### The data

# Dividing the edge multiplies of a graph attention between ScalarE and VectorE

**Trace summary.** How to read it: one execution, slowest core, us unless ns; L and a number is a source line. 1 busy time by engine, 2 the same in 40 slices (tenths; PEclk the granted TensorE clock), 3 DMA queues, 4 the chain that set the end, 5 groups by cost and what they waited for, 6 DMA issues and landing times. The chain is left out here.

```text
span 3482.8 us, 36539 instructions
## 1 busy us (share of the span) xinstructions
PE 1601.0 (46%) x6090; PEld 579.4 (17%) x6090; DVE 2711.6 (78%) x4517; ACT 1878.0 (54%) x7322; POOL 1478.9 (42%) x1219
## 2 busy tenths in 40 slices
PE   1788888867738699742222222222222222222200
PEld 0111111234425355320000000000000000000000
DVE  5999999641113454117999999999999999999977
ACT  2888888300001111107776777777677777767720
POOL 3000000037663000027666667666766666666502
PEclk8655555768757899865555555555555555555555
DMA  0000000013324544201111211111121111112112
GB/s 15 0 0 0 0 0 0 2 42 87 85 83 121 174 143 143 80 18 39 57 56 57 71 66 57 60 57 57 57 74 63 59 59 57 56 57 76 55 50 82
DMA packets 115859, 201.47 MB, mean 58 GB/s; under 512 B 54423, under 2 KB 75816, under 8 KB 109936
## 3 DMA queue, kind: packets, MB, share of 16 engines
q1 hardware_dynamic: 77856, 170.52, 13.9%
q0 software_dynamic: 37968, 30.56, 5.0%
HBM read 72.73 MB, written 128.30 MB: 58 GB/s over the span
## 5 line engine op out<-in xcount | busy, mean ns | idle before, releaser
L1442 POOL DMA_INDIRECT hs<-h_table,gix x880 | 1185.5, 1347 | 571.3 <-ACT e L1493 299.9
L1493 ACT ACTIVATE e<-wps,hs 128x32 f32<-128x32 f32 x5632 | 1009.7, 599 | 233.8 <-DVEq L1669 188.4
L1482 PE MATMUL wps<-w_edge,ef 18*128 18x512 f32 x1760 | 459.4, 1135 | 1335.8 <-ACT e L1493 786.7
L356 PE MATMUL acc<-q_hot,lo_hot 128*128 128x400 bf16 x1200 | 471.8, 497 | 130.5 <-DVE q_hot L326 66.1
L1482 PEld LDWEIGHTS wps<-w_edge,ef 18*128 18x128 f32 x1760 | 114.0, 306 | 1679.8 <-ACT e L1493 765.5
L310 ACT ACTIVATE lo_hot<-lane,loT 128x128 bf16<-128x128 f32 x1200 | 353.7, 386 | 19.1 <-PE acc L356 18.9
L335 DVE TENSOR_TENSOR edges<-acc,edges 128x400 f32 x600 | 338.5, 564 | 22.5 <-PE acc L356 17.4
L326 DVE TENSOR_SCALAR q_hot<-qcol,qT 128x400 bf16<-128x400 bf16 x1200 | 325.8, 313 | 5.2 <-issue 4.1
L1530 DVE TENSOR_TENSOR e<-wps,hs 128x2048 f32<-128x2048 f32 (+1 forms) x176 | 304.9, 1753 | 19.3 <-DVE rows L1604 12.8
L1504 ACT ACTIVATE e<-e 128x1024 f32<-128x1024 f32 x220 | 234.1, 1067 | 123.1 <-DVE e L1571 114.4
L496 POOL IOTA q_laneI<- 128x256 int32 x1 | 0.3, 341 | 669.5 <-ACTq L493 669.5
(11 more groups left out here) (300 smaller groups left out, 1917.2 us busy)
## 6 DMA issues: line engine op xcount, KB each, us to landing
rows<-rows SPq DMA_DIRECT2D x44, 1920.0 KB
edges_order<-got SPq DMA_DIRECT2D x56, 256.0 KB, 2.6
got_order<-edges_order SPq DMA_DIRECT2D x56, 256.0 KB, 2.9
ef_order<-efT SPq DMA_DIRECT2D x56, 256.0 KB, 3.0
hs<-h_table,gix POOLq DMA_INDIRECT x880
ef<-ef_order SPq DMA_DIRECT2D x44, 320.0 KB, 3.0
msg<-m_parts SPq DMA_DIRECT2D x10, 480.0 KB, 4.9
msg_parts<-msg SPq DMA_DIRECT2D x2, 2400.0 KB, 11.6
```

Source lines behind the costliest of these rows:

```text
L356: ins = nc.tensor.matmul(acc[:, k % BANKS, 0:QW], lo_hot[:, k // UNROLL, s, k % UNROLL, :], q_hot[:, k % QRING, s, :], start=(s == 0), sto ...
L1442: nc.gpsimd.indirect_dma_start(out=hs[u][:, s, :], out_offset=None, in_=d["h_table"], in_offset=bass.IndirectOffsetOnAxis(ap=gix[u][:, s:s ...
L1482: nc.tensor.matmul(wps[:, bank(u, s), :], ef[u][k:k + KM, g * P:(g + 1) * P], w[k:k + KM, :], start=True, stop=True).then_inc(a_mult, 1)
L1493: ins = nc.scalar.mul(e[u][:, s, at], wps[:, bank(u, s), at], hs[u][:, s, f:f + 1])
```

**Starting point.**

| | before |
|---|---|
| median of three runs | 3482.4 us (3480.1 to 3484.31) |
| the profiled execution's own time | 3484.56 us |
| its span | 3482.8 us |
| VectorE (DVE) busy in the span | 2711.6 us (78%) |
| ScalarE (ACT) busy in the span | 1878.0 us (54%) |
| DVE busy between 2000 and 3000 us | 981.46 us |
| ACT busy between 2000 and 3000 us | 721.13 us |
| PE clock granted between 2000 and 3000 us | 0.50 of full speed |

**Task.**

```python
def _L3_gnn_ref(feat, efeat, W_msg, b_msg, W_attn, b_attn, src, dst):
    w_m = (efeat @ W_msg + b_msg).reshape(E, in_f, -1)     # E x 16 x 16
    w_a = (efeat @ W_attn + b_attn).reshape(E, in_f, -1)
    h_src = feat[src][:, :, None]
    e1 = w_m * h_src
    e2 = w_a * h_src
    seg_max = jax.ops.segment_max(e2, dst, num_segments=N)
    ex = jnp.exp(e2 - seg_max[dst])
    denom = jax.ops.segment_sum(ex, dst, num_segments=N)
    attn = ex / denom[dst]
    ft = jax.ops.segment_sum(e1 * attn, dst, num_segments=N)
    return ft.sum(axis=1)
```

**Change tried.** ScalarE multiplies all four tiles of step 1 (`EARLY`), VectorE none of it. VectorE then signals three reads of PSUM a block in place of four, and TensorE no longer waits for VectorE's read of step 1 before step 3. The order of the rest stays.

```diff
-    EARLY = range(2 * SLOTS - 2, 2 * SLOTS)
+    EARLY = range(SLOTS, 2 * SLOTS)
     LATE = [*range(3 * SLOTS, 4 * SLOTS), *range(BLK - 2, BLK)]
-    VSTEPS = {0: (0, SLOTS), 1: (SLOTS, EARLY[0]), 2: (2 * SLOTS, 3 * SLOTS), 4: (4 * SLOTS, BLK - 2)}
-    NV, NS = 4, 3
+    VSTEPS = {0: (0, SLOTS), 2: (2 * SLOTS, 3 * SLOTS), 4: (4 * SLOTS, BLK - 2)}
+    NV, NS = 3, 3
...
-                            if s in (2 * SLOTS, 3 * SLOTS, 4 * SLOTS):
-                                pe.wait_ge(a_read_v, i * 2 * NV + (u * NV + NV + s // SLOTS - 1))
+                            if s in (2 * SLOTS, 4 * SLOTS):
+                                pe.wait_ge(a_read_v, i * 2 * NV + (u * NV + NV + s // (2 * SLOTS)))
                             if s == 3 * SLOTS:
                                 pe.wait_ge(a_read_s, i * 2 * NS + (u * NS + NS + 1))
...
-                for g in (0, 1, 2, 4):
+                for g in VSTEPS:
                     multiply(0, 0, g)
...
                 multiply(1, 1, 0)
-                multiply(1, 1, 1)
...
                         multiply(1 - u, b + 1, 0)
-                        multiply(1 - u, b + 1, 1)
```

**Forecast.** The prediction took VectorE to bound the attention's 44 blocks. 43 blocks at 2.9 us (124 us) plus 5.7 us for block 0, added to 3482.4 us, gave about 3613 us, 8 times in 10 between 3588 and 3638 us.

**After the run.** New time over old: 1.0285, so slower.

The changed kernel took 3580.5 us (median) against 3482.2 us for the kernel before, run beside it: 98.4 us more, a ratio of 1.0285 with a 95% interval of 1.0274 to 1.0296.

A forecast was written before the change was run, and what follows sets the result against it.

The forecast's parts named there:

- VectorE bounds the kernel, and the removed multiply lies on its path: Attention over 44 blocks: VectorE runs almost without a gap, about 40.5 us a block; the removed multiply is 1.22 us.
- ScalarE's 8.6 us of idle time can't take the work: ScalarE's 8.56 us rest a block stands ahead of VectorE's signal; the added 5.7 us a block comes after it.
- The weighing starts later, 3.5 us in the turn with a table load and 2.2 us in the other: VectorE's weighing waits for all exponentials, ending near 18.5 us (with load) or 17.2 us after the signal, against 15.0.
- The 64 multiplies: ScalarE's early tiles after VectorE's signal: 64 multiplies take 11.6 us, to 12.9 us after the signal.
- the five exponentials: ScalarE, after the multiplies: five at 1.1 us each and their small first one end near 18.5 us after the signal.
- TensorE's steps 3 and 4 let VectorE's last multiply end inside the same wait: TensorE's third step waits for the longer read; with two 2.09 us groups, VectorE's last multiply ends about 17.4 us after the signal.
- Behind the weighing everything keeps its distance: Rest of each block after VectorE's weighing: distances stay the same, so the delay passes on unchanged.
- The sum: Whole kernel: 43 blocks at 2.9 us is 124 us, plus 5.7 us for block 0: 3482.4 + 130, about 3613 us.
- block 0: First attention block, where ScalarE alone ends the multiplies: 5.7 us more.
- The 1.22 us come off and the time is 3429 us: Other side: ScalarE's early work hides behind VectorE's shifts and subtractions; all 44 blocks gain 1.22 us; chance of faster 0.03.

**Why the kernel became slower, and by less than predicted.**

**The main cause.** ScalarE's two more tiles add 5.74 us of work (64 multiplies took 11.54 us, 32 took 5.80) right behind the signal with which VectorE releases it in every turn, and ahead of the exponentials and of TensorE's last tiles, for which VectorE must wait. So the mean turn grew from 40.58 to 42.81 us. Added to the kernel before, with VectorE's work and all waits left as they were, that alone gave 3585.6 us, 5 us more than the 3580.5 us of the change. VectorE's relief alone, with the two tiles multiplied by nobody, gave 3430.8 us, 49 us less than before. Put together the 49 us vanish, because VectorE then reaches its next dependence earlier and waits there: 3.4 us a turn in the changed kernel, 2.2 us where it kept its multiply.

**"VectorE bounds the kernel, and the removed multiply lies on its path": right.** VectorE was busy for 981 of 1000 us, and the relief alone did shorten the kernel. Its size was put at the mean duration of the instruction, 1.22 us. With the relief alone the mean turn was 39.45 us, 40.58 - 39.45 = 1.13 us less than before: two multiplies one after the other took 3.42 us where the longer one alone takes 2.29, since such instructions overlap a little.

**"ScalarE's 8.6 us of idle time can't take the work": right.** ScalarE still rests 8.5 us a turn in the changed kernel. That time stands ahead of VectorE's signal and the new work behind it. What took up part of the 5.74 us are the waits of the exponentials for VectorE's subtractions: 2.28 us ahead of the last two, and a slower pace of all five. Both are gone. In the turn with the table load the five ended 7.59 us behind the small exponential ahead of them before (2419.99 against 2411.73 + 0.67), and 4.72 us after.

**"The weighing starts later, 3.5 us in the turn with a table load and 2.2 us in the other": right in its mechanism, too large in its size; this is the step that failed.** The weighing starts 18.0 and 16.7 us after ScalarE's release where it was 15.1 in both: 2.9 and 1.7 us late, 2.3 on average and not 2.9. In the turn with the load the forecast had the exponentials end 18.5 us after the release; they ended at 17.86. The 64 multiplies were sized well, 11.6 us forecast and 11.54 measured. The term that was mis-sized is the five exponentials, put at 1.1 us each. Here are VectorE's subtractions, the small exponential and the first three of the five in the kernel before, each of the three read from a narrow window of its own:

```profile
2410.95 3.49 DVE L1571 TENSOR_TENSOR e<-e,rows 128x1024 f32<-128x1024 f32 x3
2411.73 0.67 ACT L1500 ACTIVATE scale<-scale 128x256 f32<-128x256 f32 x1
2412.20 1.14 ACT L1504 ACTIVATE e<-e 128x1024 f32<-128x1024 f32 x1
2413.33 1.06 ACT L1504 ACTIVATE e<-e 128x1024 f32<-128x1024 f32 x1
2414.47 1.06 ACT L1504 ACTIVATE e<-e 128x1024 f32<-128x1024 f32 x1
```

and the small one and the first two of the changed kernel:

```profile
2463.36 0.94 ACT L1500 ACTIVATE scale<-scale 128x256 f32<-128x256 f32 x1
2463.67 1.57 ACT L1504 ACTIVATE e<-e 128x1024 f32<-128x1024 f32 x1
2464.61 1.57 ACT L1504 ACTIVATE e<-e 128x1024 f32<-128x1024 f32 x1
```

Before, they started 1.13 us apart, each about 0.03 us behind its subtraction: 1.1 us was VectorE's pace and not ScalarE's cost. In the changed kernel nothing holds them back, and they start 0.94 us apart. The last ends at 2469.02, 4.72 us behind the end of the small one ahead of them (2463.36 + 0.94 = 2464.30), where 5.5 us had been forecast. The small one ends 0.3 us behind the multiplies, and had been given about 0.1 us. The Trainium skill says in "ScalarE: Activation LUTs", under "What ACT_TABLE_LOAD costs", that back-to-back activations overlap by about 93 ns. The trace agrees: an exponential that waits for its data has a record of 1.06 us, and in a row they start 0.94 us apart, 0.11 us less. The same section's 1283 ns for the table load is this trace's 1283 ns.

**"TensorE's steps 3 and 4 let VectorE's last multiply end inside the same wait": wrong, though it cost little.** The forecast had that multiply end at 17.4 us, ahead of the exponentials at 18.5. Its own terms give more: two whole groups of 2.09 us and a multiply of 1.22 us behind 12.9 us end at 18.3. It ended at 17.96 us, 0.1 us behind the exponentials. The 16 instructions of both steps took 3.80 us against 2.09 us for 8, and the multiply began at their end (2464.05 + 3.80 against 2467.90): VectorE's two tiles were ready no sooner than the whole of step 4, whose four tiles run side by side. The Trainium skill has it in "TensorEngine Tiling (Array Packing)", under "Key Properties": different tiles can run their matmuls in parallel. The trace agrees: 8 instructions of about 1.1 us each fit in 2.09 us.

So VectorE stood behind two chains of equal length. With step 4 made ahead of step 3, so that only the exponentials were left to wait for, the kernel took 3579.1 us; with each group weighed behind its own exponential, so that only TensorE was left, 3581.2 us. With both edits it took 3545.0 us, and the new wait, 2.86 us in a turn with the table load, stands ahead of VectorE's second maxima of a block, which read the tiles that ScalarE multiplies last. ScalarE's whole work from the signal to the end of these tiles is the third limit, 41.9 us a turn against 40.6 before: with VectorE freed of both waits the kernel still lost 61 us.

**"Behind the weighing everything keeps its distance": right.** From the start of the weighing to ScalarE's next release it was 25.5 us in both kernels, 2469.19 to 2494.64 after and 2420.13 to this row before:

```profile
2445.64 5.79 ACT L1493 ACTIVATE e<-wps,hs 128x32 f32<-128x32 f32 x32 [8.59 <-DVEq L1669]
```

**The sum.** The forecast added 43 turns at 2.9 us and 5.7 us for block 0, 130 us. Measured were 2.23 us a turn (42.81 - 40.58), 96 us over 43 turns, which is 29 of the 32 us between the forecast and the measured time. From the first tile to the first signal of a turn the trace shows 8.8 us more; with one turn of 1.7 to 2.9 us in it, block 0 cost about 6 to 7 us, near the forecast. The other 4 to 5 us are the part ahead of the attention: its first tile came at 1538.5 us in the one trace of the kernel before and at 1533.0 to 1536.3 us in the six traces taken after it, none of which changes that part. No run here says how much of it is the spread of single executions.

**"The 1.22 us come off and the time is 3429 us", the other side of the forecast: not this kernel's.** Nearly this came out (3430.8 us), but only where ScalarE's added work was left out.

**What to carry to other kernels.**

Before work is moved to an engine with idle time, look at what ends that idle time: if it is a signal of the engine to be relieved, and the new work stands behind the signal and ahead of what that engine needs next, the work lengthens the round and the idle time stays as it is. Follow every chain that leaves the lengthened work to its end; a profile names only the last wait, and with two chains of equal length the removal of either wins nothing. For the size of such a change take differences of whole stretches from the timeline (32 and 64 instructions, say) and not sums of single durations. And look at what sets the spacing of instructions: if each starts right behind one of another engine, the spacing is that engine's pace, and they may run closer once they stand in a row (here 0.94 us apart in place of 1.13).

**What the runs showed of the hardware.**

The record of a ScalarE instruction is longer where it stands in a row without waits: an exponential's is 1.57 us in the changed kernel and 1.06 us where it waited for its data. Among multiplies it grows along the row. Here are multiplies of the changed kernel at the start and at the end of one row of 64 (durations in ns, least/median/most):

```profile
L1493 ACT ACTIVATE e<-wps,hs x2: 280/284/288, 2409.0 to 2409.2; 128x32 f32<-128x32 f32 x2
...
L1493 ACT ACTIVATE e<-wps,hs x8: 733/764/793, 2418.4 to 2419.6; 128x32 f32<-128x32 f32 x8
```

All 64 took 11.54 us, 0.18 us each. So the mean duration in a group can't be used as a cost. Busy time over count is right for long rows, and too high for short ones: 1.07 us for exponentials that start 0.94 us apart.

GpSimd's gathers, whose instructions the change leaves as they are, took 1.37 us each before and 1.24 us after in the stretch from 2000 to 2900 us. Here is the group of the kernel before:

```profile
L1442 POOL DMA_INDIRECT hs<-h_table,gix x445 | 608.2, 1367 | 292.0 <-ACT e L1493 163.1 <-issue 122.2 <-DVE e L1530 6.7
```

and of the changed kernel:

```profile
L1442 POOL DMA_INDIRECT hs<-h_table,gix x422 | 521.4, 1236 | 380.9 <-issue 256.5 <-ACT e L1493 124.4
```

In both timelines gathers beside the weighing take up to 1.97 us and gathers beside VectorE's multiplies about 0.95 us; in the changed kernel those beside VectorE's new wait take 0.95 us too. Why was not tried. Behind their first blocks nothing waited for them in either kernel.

### Problem description
Lines that contain "alone" are the result; find them in the entries above and copy each one.

### Solved exercise
- block 0: First attention block, where ScalarE alone ends the multiplies: 5.7 us more.
**The main cause.** ScalarE's two more tiles add 5.74 us of work (64 multiplies took 11.54 us, 32 took 5.80) right behind the signal with which VectorE releases it in every turn, and ahead of the exponentials and of TensorE's last tiles, for which VectorE must wait. So the mean turn grew from 40.58 to 42.81 us. Added to the kernel before, with VectorE's work and all waits left as they were, that alone gave 3585.6 us, 5 us more than the 3580.5 us of the change. VectorE's relief alone, with the two tiles multiplied by nobody, gave 3430.8 us, 49 us less than before. Put together the 49 us vanish, because VectorE then reaches its next dependence earlier and waits there: 3.4 us a turn in the changed kernel, 2.2 us where it kept its multiply.
**"VectorE bounds the kernel, and the removed multiply lies on its path": right.** VectorE was busy for 981 of 1000 us, and the relief alone did shorten the kernel. Its size was put at the mean duration of the instruction, 1.22 us. With the relief alone the mean turn was 39.45 us, 40.58 - 39.45 = 1.13 us less than before: two multiplies one after the other took 3.42 us where the longer one alone takes 2.29, since such instructions overlap a little.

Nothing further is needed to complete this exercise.